■ **About this exercise**: Working from the top of the records below, reproduce each line exactly, ending once you have written the line containing "## The diff under test".

(Data excerpts)
• • • •

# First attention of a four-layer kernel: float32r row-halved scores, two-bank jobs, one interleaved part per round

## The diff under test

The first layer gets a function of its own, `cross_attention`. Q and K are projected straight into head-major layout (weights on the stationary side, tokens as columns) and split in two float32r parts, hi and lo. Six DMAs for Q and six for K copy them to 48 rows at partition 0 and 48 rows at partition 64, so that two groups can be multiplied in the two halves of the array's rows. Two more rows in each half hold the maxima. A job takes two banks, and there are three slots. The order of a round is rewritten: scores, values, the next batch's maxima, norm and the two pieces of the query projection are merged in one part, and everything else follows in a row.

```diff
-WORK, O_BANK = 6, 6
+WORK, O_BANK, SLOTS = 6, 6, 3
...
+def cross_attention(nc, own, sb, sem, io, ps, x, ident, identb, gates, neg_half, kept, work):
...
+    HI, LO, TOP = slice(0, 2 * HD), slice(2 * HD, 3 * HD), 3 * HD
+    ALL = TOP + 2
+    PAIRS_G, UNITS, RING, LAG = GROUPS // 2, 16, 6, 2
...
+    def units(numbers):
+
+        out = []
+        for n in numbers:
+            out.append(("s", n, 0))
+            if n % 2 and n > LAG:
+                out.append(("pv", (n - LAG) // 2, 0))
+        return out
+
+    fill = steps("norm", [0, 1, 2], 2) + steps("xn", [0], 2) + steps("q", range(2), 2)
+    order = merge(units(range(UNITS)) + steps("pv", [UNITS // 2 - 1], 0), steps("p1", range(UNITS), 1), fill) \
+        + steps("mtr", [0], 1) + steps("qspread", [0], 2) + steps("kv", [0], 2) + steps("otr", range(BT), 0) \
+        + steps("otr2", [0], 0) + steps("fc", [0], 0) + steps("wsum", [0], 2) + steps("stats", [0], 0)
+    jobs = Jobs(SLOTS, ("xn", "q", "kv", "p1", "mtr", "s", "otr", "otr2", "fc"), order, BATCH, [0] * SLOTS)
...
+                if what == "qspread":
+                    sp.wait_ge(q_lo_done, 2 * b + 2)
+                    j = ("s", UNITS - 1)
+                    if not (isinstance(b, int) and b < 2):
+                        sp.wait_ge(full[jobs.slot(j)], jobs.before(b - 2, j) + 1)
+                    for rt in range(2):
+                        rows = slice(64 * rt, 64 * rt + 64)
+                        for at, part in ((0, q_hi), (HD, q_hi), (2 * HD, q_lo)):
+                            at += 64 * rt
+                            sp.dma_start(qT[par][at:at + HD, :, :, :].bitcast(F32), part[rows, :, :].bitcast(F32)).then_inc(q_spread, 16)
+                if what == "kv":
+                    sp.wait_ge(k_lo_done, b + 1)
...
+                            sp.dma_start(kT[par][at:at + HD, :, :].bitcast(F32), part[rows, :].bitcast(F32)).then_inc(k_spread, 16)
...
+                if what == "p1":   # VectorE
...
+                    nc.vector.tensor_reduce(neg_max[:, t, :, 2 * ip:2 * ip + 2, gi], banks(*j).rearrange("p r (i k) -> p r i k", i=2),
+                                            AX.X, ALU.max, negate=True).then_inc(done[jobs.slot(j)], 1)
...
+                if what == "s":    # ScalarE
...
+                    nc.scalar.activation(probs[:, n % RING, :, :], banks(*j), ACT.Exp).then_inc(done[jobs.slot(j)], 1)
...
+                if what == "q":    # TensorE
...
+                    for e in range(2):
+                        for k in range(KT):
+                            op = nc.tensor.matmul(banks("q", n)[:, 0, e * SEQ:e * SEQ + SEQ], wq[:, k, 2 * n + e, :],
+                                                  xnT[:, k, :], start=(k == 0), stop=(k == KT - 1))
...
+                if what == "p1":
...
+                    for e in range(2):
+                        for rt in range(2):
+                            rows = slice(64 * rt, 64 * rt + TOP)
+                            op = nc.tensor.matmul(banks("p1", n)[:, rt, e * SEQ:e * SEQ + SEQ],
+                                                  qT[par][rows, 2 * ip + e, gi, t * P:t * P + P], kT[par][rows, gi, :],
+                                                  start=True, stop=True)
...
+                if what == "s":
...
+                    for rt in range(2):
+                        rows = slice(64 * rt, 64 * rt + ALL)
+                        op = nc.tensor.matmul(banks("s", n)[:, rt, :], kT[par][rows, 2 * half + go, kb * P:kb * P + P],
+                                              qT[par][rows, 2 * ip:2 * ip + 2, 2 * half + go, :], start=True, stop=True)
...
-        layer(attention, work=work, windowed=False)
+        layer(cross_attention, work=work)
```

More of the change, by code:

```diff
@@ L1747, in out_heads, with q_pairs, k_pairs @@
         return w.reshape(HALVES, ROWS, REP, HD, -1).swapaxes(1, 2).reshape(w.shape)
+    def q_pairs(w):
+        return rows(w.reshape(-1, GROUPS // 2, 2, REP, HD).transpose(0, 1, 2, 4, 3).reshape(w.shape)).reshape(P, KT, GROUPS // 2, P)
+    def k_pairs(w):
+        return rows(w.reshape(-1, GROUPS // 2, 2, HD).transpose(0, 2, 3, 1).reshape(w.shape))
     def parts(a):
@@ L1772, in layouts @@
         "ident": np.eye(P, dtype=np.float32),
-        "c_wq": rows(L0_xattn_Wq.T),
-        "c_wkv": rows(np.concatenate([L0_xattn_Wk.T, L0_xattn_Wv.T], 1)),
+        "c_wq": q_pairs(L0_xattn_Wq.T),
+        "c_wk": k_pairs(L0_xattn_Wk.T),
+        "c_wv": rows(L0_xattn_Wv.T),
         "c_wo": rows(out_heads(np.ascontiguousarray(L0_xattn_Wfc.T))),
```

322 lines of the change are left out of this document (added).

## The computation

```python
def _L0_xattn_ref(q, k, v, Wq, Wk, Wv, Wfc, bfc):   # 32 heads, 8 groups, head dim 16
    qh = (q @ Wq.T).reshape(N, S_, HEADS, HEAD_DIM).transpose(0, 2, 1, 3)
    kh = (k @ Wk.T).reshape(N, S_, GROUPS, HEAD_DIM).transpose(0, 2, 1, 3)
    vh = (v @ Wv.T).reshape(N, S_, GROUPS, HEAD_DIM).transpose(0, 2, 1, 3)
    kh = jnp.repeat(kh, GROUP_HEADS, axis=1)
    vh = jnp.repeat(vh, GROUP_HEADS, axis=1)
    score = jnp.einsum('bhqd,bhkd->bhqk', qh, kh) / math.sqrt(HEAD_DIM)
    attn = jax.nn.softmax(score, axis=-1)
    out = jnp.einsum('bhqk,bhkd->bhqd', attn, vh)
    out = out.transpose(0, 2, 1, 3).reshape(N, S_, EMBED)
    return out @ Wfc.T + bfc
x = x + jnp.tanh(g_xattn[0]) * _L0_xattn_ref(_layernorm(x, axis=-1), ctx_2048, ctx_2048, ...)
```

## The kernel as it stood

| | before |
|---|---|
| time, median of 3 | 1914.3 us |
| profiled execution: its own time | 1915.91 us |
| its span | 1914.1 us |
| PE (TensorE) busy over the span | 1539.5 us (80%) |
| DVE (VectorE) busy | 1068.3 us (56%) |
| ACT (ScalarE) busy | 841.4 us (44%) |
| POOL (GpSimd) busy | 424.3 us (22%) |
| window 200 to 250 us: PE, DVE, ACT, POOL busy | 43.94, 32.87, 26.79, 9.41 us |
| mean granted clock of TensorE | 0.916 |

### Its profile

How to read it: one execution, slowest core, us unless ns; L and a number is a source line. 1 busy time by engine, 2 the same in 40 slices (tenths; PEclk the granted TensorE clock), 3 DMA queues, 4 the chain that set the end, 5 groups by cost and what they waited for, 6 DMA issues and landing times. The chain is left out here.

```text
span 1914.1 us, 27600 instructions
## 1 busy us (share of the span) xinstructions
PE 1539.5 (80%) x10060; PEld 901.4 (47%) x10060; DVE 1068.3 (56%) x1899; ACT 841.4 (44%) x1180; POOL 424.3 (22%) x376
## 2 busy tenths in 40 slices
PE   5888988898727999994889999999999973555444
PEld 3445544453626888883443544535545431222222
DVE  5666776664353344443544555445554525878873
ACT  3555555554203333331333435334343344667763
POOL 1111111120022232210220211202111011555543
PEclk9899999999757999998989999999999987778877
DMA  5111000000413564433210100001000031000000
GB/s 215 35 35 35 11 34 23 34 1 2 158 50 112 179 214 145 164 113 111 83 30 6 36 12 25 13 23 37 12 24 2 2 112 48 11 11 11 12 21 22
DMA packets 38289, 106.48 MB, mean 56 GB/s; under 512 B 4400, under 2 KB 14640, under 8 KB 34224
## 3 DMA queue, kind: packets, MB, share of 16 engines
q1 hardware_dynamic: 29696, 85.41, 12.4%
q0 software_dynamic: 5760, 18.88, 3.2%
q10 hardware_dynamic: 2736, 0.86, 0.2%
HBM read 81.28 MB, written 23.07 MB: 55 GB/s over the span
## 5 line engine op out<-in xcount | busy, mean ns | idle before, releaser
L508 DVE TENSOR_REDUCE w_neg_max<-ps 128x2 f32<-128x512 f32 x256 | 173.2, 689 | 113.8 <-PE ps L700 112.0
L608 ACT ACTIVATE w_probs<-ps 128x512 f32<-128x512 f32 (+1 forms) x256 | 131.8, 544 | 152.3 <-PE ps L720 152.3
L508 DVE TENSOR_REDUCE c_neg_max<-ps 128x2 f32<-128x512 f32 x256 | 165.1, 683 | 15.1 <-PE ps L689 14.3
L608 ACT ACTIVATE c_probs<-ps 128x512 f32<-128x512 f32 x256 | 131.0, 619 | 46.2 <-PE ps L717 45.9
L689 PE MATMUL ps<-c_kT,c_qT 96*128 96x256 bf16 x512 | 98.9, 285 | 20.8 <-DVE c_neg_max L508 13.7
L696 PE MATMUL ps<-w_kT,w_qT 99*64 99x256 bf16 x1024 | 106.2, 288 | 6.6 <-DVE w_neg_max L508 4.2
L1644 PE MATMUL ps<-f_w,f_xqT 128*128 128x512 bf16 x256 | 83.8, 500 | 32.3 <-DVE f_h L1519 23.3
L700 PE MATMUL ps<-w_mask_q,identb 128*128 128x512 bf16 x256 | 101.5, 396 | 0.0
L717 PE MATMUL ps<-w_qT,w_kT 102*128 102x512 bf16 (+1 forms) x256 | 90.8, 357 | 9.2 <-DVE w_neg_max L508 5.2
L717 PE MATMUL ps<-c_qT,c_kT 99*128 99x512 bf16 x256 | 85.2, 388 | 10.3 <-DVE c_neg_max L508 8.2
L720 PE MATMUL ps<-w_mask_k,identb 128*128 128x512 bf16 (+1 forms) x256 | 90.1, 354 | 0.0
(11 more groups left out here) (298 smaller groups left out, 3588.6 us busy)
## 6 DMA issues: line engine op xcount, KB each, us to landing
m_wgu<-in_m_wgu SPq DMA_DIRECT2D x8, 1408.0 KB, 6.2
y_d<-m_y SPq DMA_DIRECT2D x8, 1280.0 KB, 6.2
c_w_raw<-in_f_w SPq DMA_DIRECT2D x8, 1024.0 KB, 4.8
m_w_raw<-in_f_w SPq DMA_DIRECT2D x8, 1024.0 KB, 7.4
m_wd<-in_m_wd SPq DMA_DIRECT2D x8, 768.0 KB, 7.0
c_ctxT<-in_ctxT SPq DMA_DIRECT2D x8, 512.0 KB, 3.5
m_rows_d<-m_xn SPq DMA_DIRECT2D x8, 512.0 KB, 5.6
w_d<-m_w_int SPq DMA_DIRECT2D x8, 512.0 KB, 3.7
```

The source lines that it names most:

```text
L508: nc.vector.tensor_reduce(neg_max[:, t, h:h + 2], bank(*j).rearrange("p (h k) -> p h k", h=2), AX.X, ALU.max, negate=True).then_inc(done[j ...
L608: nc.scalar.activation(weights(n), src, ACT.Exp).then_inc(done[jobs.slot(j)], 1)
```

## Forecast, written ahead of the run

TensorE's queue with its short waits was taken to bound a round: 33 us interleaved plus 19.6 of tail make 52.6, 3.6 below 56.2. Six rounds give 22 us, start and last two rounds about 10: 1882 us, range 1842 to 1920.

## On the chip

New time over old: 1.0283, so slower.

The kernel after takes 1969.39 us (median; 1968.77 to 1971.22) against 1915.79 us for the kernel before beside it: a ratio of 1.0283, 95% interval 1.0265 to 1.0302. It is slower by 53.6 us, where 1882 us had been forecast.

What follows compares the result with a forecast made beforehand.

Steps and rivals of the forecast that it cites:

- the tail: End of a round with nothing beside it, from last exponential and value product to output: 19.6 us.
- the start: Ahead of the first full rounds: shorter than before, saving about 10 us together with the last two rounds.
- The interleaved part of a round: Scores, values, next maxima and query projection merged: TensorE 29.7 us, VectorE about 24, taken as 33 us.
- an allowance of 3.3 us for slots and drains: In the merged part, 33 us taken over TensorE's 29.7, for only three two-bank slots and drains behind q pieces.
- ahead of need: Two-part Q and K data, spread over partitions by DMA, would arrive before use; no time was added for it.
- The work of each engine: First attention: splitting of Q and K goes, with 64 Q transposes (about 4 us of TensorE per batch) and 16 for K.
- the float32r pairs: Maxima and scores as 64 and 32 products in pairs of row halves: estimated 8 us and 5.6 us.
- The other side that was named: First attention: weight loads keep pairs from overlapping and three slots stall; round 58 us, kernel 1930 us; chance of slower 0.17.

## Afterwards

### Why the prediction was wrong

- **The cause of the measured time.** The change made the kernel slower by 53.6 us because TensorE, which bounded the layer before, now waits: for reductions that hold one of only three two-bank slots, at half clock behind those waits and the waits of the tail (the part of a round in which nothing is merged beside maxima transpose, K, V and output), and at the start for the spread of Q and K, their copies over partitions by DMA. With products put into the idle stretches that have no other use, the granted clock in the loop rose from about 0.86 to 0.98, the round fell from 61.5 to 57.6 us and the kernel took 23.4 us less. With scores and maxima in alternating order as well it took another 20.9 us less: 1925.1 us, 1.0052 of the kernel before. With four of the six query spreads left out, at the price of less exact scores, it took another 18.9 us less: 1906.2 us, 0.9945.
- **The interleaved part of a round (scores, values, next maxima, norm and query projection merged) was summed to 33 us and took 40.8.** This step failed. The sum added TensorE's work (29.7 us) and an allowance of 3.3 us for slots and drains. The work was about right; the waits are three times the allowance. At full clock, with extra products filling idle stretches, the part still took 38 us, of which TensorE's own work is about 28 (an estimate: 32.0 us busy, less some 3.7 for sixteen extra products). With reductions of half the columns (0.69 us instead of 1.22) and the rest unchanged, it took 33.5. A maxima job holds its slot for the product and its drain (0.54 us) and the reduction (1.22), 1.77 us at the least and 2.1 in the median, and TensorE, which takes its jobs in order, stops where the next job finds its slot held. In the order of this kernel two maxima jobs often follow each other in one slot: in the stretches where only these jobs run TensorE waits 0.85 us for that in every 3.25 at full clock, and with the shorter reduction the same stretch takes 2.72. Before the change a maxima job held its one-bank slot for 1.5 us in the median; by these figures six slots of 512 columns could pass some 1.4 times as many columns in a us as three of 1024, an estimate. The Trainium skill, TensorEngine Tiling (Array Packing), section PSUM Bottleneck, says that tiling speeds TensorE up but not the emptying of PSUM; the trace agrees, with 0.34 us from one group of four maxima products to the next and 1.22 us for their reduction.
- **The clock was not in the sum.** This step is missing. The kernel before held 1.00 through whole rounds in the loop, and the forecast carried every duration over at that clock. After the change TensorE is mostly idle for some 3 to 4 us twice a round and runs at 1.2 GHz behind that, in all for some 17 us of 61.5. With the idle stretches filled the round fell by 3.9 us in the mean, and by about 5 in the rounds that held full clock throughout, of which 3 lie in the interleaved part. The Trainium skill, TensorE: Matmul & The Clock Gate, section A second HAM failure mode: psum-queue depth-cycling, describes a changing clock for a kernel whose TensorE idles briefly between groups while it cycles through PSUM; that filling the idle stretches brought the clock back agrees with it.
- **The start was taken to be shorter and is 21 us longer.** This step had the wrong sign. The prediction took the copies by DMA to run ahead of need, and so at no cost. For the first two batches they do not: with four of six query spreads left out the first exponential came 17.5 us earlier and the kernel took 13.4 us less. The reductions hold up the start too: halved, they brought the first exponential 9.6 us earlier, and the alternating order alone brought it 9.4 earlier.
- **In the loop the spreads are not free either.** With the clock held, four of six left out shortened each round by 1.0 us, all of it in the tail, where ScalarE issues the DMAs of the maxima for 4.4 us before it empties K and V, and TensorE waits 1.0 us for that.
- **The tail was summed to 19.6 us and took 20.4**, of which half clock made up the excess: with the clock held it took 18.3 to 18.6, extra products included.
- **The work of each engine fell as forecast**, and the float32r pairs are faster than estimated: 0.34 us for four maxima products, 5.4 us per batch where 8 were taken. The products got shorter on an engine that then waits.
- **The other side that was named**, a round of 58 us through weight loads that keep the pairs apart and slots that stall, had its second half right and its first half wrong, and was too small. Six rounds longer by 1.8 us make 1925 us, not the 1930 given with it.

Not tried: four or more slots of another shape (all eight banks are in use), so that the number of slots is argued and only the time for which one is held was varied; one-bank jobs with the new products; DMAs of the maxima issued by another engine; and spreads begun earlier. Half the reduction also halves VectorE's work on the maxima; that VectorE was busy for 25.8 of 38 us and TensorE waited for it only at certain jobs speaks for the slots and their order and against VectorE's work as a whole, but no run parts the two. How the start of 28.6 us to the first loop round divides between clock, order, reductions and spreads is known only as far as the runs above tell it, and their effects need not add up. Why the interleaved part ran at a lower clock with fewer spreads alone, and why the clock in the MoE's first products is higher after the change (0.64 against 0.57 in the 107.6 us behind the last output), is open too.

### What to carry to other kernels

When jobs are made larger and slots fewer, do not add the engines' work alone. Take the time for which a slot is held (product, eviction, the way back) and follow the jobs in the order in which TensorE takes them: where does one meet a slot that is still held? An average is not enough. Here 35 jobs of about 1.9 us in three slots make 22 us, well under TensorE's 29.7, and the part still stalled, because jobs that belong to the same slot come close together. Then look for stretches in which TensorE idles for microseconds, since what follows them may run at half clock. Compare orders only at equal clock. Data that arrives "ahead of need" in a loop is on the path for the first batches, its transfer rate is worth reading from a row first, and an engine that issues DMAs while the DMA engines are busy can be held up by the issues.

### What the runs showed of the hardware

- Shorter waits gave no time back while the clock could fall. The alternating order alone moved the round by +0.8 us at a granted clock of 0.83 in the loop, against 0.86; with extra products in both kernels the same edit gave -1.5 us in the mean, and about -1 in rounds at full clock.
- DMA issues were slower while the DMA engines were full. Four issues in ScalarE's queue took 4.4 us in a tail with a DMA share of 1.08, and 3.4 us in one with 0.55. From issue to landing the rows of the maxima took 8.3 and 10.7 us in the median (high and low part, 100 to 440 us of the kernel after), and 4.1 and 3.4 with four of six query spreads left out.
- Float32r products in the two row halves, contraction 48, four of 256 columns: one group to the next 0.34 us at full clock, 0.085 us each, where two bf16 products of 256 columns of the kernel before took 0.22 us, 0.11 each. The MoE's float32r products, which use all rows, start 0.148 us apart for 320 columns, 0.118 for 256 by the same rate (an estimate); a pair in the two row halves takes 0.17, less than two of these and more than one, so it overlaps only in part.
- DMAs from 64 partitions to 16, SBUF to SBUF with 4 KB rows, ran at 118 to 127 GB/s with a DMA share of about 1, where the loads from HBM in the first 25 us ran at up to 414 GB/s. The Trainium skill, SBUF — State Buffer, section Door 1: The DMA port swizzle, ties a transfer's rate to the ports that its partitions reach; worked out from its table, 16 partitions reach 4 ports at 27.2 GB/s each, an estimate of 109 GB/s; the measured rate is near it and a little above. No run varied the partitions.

• • • •

■ **The answer**:
# First attention of a four-layer kernel: float32r row-halved scores, two-bank jobs, one interleaved part per round

## The diff under test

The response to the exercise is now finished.